Momentum and kinetic energy transport in supersonic particle-laden turbulent boundary layers

TL;DR

This study uses direct numerical simulations to explore how particles affect momentum and energy transport in supersonic turbulent boundary layers, revealing flow suppression, laminarization, and temperature effects at high particle loadings.

Contribution

It provides new insights into particle-fluid interactions in supersonic flows, highlighting the impact of particles on turbulence suppression and energy dissipation mechanisms.

Findings

Particles suppress turbulent fluctuations and can laminarize flow.

Particle feedback force dominates near-wall turbulence with high mass loading.
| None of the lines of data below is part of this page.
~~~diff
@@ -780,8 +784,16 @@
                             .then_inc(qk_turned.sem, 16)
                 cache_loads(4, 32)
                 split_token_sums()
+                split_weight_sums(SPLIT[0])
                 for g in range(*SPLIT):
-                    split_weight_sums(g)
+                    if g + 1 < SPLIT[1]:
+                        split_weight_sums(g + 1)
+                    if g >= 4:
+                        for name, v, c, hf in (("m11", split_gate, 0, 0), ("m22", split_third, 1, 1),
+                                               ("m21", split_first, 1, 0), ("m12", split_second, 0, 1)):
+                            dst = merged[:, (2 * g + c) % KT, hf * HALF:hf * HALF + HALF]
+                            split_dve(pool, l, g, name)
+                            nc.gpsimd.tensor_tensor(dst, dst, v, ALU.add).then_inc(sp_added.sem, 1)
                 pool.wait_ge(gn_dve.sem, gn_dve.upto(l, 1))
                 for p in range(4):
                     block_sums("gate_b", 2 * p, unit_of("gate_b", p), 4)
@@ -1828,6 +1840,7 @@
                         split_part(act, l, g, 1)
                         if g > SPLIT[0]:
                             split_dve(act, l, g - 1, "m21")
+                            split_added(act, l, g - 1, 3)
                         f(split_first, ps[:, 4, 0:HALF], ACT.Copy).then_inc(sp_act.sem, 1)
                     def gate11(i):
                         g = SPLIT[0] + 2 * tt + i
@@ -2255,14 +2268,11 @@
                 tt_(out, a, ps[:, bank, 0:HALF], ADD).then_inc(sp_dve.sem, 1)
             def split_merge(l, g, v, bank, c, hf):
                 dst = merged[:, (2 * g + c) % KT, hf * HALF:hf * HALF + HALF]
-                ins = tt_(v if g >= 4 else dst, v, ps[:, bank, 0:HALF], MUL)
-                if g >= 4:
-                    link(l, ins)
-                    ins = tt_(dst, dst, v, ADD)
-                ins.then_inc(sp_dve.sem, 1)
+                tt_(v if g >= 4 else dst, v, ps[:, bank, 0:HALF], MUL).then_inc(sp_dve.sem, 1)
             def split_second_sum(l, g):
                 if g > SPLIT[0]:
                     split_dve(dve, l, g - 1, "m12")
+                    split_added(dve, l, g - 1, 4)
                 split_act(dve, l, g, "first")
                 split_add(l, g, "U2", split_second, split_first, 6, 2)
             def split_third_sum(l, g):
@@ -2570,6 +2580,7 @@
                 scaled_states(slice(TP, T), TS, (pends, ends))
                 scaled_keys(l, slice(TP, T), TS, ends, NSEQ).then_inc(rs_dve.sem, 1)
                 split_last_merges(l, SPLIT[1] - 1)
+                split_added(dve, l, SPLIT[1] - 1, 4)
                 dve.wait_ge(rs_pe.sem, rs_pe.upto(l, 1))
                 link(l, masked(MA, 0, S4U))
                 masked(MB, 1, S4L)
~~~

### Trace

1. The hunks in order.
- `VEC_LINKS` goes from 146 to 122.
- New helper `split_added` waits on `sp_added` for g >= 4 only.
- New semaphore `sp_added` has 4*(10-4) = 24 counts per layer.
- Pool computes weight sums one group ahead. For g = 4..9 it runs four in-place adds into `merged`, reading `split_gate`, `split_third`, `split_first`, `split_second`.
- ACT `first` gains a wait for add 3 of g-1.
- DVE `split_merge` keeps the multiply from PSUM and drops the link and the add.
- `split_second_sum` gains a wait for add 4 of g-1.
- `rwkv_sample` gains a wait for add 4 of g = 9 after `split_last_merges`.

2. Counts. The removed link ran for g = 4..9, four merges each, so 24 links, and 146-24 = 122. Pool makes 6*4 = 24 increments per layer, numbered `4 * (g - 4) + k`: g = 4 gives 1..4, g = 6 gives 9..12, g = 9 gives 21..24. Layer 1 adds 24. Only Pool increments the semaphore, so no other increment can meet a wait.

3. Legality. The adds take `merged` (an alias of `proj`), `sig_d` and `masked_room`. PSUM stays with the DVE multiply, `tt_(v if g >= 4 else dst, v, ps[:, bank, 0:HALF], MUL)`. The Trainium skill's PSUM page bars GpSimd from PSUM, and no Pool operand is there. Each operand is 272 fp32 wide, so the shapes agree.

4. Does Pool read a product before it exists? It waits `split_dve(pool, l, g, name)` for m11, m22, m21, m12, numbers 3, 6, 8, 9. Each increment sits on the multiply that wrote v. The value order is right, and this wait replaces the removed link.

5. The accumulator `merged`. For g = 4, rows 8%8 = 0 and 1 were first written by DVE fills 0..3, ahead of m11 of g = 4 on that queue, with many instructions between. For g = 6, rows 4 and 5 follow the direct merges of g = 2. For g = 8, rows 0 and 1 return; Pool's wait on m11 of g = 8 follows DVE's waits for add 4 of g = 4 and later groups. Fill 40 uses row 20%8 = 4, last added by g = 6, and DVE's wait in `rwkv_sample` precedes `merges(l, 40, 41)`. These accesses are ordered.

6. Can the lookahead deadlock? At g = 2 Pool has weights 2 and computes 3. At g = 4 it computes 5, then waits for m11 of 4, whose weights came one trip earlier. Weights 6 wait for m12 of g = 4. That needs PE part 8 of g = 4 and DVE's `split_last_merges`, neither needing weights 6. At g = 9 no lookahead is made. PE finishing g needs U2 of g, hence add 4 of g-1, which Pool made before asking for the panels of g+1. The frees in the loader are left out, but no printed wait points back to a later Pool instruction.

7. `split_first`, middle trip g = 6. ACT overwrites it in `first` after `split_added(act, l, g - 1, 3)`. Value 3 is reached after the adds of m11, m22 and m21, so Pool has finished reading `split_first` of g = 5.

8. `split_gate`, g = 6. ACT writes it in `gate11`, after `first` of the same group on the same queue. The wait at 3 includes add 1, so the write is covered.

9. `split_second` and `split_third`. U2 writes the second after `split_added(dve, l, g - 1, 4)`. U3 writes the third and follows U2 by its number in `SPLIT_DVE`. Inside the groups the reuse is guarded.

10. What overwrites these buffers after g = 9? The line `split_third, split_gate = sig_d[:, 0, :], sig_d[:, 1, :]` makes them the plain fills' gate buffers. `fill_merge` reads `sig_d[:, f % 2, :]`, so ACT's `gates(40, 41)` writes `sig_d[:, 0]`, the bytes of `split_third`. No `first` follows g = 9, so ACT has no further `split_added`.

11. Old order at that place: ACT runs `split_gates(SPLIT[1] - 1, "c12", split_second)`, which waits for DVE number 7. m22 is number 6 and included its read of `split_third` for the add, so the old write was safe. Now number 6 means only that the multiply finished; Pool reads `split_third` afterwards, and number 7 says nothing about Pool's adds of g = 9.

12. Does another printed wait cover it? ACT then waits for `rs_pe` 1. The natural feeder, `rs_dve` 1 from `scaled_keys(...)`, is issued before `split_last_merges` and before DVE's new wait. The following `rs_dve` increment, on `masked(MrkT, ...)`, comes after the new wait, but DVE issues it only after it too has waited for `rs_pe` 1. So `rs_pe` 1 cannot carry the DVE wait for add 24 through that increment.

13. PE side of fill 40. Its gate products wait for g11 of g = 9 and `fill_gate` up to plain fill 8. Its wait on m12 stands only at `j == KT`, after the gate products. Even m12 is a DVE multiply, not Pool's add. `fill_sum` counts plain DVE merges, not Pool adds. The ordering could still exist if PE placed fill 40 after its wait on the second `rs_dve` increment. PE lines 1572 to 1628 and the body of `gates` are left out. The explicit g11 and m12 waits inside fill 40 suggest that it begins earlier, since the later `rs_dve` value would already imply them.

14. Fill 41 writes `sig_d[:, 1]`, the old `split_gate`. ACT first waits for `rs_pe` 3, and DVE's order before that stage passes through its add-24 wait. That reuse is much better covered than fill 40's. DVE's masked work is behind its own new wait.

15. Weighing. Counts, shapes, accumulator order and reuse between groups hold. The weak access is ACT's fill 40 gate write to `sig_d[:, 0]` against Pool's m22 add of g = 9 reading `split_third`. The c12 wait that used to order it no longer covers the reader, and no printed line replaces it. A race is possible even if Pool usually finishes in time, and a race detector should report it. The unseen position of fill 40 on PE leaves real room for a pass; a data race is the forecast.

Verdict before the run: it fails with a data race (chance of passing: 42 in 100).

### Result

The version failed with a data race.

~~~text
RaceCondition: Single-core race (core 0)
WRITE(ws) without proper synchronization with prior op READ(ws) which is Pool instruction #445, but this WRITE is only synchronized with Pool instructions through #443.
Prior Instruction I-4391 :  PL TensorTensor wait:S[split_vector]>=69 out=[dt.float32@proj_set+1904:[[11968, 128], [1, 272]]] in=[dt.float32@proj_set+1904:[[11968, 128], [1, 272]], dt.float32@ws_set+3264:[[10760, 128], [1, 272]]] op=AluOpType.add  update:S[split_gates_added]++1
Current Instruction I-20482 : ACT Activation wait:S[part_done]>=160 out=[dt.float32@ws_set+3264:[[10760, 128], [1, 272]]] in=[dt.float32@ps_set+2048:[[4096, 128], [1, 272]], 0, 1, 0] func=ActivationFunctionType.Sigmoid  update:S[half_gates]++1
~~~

Particle dissipation contributes minimally to overall energy dissipation.

Abstract

In the present study, we conduct direct numerical simulations of two-way force-coupled particle-laden compressible turbulent boundary layers at the free-stream Mach number of 2.0 for the purpose of examining the effects of particles on the transport of momentum and kinetic energy. By analyzing turbulent databases with various particle Stokes numbers and mass loadings, we observe that the presence of particles suppresses turbulent fluctuations and can even laminarize flow under high mass loading conditions. This is reflected by the wider and more coherent near-wall velocity streaks, reduced Reynolds stresses, and diminished contributions to skin friction and turbulent kinetic energy production. Additionally, the particle feedback force becomes more dominant in turbulent production near the wall and at small scales as mass loadings increase, which is found to be caused by the residual velocity fluctuations from particles swept down from the outer region. Furthermore, we identify that particle dissipation, resulting from the relative velocity between the fluid and particles, accounts for less than 1% of mean kinetic energy viscous dissipation and less than 10% of turbulent kinetic energy dissipation in the case with the highest mass loading. This suggests a modest impact on the internal energy variation of the fluid if two-way heat coupling is introduced. The elevated mean temperature is found in the near-wall region and is ascribed to the influence of the particle feedback force and reduced turbulent diffusion in high mass loading cases.